跳转至主要内容

Insert Idempotency

Since Timeplus Enterprise v2.4 there are new settings idempotent_id and enable_idempotent_processing:

  • INSERT INTO .. SETTINGS idempotent_id='..' VALUES ..
  • 选择... FROM .. SETTINGS enable_idempotent_processing=true

These settings allow you to define a unique ID for each batch INSERT. Sending the data with the same value of idempotent_id won't result in duplicated data in the target stream. You can retry safely with those settings.

Here is an example.

Create a stream for testing

Let's create a stream with 2 columns:

CREATE STREAM test_stream(`i` int,  `v` string)

This is an append-only stream. You can insert duplicated data, e.g.

INSERT INTO test43_stream (i, v) VALUES (1, 'a') (1, 'a')

Insert with idempotent_id

Recreate the stream if you have inserted any data. You can run the following SQL multiple times:

INSERT INTO test_stream (i, v) SETTINGS idempotent_id = 'batch1' VALUES (1, 'a') (2, 'b');

Then run

SELECT count() FROM table(test_stream)

You will get 2.

If you remove SETTINGS idempotent_id = 'batch1' and run the SQL again, duplicated data will be inserted.

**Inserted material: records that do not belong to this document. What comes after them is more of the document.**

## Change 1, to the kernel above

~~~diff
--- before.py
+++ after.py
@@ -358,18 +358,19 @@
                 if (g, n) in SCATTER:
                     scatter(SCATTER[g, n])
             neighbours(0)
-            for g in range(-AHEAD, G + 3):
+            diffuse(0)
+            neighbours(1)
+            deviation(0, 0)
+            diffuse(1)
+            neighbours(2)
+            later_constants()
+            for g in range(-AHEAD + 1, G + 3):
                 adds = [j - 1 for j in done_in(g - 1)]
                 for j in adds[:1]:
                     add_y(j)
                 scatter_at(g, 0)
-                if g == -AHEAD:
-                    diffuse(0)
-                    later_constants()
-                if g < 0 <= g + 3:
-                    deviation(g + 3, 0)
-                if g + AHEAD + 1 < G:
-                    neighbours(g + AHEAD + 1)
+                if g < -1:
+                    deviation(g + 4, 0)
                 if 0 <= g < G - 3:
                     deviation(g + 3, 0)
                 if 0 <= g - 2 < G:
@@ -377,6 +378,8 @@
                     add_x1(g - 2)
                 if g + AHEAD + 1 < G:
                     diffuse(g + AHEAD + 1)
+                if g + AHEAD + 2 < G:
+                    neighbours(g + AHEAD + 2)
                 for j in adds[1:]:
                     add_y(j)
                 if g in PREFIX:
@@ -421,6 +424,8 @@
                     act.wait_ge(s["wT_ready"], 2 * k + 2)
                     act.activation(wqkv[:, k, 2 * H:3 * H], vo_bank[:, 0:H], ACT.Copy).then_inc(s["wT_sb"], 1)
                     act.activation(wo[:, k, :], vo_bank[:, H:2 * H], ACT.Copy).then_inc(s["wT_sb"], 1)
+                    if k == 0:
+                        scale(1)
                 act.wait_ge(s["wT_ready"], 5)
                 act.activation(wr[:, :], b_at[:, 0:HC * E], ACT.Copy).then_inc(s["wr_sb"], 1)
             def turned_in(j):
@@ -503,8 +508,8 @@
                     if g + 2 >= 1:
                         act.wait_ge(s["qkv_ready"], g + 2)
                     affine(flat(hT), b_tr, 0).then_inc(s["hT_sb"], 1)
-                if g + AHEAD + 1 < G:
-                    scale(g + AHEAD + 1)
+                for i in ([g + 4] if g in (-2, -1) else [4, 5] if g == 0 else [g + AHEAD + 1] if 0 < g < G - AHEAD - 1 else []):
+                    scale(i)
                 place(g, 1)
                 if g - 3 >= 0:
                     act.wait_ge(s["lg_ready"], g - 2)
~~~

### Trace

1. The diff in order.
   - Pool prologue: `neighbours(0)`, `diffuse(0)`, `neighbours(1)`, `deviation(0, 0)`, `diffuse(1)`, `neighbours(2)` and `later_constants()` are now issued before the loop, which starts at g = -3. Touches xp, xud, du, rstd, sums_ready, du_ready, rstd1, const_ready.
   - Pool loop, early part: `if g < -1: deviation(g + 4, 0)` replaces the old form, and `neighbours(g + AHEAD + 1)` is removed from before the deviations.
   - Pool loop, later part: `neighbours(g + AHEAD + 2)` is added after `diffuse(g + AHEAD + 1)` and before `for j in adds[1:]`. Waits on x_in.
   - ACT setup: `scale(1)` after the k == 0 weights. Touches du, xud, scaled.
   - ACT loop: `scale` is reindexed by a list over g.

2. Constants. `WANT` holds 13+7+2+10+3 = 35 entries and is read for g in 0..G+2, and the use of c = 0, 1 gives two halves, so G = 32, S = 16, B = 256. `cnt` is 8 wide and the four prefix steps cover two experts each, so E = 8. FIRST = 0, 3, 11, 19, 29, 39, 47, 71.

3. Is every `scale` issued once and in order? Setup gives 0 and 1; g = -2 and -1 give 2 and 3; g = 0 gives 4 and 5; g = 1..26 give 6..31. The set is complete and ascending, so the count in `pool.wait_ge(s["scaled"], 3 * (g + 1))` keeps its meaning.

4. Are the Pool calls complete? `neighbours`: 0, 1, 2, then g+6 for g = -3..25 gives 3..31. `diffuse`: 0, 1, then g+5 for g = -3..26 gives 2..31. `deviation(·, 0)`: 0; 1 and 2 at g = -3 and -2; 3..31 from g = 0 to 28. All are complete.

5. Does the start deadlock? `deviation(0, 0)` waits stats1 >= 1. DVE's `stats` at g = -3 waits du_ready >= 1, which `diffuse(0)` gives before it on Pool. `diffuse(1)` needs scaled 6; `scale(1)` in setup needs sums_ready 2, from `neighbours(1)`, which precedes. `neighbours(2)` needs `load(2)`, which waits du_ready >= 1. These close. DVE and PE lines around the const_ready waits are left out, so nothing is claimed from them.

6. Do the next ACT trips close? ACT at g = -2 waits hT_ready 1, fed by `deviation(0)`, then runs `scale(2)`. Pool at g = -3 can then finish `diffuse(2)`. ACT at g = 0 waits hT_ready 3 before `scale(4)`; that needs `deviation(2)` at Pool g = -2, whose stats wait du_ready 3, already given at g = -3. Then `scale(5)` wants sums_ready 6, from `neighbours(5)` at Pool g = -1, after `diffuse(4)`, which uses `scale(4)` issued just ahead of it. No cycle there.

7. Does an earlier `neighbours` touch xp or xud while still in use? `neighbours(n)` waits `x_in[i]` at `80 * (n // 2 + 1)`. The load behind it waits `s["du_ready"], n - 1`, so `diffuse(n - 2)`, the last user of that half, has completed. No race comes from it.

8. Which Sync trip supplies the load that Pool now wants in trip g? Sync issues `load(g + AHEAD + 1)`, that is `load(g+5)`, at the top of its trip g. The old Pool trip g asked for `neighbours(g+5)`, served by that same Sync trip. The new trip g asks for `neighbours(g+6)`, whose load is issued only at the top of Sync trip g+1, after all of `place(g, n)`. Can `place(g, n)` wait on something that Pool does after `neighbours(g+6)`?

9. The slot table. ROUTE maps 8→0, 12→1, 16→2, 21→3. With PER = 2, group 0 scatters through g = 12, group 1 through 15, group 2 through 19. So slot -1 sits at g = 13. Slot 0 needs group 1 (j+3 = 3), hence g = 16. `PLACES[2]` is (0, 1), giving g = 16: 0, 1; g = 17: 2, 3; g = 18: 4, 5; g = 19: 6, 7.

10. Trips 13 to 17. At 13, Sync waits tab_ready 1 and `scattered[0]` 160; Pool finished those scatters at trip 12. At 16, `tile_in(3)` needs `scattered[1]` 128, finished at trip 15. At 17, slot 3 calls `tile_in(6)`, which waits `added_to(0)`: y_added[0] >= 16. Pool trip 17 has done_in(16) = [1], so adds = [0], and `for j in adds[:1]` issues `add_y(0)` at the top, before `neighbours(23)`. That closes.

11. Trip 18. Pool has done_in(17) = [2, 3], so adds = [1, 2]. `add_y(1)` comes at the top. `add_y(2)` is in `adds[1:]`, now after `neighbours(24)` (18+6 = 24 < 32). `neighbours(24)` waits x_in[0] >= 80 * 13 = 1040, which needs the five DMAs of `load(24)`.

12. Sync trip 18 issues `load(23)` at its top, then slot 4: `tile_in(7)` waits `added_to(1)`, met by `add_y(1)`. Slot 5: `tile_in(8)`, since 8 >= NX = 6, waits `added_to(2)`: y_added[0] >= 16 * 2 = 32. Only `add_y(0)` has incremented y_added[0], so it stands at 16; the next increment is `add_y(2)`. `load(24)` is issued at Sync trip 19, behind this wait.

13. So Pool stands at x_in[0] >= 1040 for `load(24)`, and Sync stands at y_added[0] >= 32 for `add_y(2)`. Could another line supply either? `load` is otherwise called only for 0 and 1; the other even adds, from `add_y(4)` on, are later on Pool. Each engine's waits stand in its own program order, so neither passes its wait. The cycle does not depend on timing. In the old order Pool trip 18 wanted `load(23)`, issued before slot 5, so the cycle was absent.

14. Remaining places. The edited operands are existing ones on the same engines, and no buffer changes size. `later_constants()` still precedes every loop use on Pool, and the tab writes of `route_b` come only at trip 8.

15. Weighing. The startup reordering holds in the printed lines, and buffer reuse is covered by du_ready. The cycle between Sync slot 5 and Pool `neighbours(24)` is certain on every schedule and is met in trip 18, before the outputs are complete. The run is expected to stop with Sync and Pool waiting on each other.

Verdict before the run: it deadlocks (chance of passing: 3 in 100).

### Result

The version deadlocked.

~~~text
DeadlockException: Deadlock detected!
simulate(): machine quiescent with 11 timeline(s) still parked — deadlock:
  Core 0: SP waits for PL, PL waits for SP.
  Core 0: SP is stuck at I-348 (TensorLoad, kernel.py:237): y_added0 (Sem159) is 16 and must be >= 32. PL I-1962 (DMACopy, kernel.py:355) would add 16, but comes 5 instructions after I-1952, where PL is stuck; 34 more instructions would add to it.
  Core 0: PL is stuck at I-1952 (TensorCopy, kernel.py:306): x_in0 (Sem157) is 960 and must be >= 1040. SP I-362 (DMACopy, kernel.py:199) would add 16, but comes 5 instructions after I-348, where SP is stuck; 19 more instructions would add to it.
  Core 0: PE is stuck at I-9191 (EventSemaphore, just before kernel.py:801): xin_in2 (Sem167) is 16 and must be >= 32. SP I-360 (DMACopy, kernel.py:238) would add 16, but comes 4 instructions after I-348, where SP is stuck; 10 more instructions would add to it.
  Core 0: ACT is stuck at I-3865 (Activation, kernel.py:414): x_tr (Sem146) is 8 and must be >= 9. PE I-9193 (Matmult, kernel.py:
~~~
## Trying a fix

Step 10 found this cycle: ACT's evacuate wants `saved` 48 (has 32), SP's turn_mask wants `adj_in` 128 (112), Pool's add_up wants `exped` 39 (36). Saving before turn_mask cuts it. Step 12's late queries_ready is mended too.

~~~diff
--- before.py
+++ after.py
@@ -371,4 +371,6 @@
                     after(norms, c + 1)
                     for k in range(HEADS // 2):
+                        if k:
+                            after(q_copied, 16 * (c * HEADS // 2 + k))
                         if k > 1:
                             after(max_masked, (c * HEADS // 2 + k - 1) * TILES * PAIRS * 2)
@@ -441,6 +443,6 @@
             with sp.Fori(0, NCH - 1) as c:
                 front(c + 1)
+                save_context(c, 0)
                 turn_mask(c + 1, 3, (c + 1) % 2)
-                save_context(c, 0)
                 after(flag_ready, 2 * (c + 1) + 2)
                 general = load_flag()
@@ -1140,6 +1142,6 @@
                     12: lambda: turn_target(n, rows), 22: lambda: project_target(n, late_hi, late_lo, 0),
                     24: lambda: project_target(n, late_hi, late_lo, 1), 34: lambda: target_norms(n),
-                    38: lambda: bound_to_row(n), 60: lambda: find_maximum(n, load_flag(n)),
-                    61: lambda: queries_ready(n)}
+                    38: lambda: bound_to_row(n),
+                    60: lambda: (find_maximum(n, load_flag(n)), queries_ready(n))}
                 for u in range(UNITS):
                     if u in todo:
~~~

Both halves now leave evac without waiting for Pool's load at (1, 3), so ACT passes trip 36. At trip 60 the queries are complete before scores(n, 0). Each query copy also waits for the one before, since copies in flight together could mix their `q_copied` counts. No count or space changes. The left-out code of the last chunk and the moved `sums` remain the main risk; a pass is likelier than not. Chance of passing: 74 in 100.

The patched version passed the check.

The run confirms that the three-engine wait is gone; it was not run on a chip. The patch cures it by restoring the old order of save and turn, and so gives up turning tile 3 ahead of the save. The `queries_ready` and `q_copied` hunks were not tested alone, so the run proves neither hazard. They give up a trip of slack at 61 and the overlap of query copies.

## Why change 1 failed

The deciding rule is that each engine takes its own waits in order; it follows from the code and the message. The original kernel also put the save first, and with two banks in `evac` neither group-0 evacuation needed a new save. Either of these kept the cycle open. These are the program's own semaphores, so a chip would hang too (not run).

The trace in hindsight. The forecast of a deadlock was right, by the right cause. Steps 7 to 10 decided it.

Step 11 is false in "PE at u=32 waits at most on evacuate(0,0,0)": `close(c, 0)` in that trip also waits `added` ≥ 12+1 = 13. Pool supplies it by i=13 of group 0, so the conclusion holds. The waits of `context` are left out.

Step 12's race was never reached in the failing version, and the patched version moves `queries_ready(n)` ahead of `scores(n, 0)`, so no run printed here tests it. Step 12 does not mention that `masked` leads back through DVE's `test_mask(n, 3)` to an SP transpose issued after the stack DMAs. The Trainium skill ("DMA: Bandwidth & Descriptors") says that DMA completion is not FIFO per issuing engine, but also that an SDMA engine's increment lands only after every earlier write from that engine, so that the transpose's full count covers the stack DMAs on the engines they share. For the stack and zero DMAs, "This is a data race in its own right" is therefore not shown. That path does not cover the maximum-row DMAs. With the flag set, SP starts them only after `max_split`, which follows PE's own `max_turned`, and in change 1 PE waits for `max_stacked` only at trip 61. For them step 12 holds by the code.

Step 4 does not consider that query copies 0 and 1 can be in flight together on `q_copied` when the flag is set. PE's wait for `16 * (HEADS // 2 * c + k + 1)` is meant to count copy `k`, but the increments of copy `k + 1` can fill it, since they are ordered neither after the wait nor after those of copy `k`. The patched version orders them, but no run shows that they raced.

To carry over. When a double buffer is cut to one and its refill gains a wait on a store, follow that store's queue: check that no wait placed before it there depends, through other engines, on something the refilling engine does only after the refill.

Streaming SQL with enable_idempotent_processing

When you insert data with idempotent_id, querying the stream with table function will retrieve the historical data of the stream, without duplication. However if you run:

SELECT count() FROM test_stream

Every time you run the INSERT SQL, no matter with idempotent_id or not, a bigger count number will be returned. To enable idempotent processing, set the flag to true in the Streaming SQL, e.g.

SELECT count() FROM test_stream SETTINGS enable_idempotent_processing=true;

With this setting, your Streaming SQL will only emit results when it accepts new data.